(Beginning of Provided information)
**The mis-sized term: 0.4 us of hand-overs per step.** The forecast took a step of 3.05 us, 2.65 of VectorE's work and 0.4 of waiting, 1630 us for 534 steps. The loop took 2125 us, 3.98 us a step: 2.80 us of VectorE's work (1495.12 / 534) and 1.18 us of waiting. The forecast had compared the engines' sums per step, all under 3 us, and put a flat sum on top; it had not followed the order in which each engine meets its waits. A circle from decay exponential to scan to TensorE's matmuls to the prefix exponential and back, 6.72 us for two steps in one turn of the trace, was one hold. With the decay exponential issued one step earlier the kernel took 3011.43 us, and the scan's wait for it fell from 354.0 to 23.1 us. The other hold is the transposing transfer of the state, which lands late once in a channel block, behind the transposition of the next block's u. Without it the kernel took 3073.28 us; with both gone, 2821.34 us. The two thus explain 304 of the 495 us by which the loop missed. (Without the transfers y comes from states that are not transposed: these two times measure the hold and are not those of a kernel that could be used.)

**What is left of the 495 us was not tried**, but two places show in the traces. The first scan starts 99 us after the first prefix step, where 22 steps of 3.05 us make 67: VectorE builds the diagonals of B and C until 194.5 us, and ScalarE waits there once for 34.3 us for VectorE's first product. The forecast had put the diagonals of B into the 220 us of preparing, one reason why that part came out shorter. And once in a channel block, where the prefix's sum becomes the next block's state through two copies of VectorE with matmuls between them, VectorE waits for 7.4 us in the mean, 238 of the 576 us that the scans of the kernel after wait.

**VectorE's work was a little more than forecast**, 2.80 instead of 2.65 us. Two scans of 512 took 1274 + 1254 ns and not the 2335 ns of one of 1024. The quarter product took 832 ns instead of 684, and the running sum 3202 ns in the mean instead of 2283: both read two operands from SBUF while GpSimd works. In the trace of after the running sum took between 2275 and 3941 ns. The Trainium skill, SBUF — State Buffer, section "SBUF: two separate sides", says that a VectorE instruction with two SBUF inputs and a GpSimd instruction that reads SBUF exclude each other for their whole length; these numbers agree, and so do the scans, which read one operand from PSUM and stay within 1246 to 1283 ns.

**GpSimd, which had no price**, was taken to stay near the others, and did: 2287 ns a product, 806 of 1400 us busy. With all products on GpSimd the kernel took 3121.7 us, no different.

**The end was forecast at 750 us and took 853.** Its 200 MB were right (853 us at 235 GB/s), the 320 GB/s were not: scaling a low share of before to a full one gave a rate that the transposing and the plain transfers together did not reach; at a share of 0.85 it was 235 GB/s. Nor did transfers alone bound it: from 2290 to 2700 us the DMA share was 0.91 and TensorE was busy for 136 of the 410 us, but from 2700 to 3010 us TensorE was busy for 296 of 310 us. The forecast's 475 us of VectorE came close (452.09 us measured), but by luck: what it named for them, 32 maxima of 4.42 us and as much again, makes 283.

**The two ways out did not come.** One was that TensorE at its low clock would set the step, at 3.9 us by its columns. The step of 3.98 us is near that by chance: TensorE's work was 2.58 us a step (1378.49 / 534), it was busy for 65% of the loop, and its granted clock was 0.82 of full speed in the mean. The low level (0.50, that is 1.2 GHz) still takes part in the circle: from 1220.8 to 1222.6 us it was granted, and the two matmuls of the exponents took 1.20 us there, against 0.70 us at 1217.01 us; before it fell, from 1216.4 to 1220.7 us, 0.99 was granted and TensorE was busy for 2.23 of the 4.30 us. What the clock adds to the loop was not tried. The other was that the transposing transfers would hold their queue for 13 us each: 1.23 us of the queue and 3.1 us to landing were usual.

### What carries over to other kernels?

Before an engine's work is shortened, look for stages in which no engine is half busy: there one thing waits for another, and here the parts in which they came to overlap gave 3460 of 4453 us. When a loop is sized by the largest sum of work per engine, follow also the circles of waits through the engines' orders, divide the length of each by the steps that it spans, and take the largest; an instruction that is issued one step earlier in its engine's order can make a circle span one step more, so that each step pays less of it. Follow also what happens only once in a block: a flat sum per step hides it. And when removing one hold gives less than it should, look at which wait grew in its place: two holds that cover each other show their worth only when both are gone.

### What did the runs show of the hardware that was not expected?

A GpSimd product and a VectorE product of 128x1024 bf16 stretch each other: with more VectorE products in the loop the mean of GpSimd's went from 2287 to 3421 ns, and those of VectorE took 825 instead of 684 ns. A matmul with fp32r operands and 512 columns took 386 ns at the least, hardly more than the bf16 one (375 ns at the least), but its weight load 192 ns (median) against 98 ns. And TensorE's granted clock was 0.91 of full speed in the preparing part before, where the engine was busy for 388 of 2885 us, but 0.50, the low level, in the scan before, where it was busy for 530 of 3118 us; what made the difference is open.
(End of Provided information)
* **How to complete this task**: Your task is to restate, word for word, the line with "### What carries over to other kernels?" and all lines after it, ending with the last line of the data.

* **Answer for the task**:
### What carries over to other kernels?

Before an engine's work is shortened, look for stages in which no engine is half busy: there one thing waits for another, and here the parts in which they came to overlap gave 3460 of 4453 us. When a loop is sized by the largest sum of work per engine, follow also the circles of waits through the engines' orders, divide the length of each by the steps that it spans, and take the largest; an instruction that is issued one step earlier in its engine's order can make a circle span one step more, so that each step pays less of it. Follow also what happens only once in a block: a flat sum per step hides it. And when removing one hold gives less than it should, look at which wait grew in its place: two holds that cover each other show their worth only when both are gone.

### What did the runs show of the hardware that was not expected?

A GpSimd product and a VectorE product of 128x1024 bf16 stretch each other: with more VectorE products in the loop the mean of GpSimd's went from 2287 to 3421 ns, and those of VectorE took 825 instead of 684 ns. A matmul with fp32r operands and 512 columns took 386 ns at the least, hardly more than the bf16 one (375 ns at the least), but its weight load 192 ns (median) against 98 ns. And TensorE's granted clock was 0.91 of full speed in the preparing part before, where the engine was busy for 388 of 2885 us, but 0.50, the low level, in the scan before, where it was busy for 530 of 3118 us; what made the difference is open.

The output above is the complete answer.